What this task involves » In the data below, find the line containing "- Hunk 4 calls", then set down that line and every later line up to and including the line containing "2. Semaphores and", exactly.

Provided information »
BEGIN

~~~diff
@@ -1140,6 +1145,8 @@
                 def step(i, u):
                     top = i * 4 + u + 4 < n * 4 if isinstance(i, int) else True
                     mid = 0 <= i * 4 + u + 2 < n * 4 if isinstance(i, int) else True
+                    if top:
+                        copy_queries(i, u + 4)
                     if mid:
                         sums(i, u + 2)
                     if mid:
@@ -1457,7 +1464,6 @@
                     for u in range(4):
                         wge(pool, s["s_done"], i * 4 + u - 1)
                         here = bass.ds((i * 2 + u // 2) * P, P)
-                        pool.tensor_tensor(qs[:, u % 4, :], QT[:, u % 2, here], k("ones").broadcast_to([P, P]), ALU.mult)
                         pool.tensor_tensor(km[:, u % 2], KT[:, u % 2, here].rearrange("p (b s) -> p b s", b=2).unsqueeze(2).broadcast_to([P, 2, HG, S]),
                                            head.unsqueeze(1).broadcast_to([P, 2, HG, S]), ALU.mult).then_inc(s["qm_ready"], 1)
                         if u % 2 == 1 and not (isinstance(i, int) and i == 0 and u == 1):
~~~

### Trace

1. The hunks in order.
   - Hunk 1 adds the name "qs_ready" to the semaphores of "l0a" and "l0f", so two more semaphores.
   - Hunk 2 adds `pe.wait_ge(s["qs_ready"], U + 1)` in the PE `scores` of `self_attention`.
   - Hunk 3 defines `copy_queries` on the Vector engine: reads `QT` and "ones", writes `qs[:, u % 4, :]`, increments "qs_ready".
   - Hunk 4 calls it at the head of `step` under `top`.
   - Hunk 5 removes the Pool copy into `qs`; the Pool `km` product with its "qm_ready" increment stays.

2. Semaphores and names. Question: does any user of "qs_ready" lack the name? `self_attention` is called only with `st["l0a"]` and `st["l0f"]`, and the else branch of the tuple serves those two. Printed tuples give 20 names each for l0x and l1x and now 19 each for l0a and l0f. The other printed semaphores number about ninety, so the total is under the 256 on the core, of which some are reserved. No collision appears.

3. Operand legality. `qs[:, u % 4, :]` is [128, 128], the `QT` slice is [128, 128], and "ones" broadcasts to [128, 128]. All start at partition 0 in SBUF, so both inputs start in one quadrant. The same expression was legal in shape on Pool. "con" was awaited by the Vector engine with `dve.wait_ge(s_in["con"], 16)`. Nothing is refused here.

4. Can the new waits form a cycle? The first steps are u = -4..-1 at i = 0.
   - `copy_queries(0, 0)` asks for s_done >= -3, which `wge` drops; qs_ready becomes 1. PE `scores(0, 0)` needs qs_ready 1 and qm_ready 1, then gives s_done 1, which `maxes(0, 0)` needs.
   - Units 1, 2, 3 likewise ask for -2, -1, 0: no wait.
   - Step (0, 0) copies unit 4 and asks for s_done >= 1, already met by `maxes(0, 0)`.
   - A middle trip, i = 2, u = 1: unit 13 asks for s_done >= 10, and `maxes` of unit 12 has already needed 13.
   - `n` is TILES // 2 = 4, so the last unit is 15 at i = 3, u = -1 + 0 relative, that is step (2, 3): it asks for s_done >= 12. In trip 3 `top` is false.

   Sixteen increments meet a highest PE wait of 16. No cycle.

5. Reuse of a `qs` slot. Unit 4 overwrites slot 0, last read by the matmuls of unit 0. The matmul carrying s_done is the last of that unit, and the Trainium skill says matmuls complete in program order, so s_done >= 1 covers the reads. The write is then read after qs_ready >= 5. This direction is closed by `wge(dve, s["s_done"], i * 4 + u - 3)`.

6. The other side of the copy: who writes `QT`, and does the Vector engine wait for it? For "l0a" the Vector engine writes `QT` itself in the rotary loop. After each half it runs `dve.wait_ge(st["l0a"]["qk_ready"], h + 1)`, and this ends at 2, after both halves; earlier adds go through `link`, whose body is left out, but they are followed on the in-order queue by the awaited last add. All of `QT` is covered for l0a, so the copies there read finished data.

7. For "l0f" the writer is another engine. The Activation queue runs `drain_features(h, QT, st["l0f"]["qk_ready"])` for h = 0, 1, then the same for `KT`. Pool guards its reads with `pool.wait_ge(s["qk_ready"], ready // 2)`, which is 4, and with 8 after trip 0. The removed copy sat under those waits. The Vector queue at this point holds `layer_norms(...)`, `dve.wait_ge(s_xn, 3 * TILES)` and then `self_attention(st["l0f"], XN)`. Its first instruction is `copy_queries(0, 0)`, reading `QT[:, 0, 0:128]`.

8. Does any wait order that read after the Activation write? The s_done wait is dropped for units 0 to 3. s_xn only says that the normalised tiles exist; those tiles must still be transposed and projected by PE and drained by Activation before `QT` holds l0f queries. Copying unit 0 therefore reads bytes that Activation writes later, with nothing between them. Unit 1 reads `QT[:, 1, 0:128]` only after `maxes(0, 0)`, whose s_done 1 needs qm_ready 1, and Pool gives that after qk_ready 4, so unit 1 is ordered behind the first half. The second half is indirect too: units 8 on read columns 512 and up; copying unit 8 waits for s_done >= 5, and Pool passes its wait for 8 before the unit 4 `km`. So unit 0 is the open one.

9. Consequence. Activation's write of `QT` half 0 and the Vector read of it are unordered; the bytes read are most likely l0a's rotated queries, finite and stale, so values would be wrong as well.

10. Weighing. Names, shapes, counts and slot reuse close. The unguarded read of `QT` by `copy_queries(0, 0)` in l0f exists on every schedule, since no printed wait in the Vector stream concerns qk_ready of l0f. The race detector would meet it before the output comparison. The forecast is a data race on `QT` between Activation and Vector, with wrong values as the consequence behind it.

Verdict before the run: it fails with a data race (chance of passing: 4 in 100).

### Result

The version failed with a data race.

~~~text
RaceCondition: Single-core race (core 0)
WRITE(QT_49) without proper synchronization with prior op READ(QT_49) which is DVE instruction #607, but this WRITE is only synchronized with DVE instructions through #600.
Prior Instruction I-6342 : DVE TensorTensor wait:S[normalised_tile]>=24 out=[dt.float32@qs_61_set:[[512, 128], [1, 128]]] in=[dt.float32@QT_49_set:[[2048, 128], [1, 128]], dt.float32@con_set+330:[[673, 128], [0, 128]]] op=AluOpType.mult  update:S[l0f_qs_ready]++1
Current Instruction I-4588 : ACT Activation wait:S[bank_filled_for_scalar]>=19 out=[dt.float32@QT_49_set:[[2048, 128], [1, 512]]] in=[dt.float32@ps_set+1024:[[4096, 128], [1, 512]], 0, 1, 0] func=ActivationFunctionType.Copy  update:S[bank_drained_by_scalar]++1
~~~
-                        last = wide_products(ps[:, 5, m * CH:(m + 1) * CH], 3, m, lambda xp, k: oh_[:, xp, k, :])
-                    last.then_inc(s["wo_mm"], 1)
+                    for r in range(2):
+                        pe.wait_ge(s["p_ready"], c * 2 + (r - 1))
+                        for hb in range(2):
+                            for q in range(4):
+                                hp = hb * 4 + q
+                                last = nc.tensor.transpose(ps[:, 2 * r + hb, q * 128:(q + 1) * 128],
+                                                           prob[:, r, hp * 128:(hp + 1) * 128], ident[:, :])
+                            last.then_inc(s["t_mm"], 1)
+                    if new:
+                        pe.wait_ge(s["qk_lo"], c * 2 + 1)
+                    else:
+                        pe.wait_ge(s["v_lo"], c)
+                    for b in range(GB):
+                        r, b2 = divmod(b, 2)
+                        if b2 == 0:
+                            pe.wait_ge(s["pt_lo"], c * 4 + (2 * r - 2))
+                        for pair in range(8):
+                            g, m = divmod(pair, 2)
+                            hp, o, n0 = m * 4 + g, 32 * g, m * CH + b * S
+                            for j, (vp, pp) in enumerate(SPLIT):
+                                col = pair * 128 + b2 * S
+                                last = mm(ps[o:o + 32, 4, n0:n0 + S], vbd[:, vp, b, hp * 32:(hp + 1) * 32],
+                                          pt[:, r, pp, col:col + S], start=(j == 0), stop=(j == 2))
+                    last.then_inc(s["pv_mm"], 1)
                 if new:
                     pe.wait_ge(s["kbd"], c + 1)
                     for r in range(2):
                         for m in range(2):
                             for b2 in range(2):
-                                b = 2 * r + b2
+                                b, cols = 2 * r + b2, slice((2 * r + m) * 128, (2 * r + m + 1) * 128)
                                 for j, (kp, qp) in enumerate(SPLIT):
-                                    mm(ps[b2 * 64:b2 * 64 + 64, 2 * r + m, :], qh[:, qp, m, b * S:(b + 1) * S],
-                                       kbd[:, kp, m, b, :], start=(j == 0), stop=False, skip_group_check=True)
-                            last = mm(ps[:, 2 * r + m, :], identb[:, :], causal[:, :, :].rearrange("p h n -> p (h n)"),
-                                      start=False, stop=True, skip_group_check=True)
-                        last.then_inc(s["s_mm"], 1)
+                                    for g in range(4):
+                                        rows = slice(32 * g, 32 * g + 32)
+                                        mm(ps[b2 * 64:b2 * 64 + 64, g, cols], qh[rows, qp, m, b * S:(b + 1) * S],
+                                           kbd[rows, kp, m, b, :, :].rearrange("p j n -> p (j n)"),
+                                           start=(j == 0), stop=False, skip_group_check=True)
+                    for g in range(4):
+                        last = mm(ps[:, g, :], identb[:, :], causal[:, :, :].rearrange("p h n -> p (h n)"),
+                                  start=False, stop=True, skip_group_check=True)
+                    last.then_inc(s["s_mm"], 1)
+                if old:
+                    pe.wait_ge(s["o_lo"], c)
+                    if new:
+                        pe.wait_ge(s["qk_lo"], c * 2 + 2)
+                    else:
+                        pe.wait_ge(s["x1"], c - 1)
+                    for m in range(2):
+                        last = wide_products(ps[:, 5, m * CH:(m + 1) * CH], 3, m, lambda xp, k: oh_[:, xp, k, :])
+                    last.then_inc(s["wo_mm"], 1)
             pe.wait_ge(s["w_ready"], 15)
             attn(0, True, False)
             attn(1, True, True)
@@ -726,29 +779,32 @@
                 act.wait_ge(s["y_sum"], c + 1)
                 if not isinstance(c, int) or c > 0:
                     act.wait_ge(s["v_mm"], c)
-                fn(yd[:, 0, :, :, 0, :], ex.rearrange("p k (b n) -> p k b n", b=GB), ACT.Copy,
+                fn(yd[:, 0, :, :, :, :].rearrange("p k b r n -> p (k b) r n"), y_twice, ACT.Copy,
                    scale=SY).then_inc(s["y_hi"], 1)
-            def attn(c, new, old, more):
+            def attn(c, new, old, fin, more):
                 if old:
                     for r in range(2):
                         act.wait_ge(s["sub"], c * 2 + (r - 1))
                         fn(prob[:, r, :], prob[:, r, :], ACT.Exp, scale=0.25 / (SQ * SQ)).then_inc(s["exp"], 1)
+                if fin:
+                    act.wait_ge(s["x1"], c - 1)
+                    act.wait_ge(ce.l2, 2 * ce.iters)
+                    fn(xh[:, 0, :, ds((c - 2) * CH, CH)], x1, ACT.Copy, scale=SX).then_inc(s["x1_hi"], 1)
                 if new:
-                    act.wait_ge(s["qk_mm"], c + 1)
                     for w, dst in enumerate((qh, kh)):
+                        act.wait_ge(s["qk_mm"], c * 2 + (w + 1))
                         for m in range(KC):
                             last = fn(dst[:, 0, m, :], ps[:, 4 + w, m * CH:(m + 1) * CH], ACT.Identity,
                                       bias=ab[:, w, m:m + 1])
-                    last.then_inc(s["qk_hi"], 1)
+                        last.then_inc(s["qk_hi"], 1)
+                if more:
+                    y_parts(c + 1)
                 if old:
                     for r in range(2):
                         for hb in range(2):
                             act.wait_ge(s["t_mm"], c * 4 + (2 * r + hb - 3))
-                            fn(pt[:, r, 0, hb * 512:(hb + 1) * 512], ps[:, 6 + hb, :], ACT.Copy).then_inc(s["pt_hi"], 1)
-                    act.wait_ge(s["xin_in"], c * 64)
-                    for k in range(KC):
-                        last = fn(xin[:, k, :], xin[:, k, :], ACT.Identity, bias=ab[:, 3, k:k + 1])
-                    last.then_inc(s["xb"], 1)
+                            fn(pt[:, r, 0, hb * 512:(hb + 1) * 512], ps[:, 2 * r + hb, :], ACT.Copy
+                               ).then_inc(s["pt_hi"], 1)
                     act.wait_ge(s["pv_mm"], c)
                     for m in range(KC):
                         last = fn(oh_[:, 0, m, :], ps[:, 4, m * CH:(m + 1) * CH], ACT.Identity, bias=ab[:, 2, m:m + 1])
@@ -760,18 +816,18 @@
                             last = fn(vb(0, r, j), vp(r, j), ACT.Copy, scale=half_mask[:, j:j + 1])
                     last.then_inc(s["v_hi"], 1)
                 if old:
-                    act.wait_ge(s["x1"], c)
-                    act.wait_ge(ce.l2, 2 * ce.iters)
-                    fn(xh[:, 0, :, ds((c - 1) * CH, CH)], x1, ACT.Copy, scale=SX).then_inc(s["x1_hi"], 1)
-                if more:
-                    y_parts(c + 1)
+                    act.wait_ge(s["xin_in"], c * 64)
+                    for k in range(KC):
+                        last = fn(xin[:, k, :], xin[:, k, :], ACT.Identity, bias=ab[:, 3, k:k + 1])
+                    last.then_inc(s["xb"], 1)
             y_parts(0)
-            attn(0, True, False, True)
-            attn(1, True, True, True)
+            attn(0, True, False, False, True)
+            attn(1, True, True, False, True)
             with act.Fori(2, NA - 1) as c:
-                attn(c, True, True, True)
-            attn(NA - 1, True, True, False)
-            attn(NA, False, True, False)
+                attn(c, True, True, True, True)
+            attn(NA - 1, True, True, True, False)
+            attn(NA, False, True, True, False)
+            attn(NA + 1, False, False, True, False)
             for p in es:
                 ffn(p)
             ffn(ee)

END

Solution to this task »
   - Hunk 4 calls it at the head of `step` under `top`.
   - Hunk 5 removes the Pool copy into `qs`; the Pool `km` product with its "qm_ready" increment stays.

2. Semaphores and names. Question: does any user of "qs_ready" lack the name? `self_attention` is called only with `st["l0a"]` and `st["l0f"]`, and the else branch of the tuple serves those two. Printed tuples give 20 names each for l0x and l1x and now 19 each for l0a and l0f. The other printed semaphores number about ninety, so the total is under the 256 on the core, of which some are reserved. No collision appears.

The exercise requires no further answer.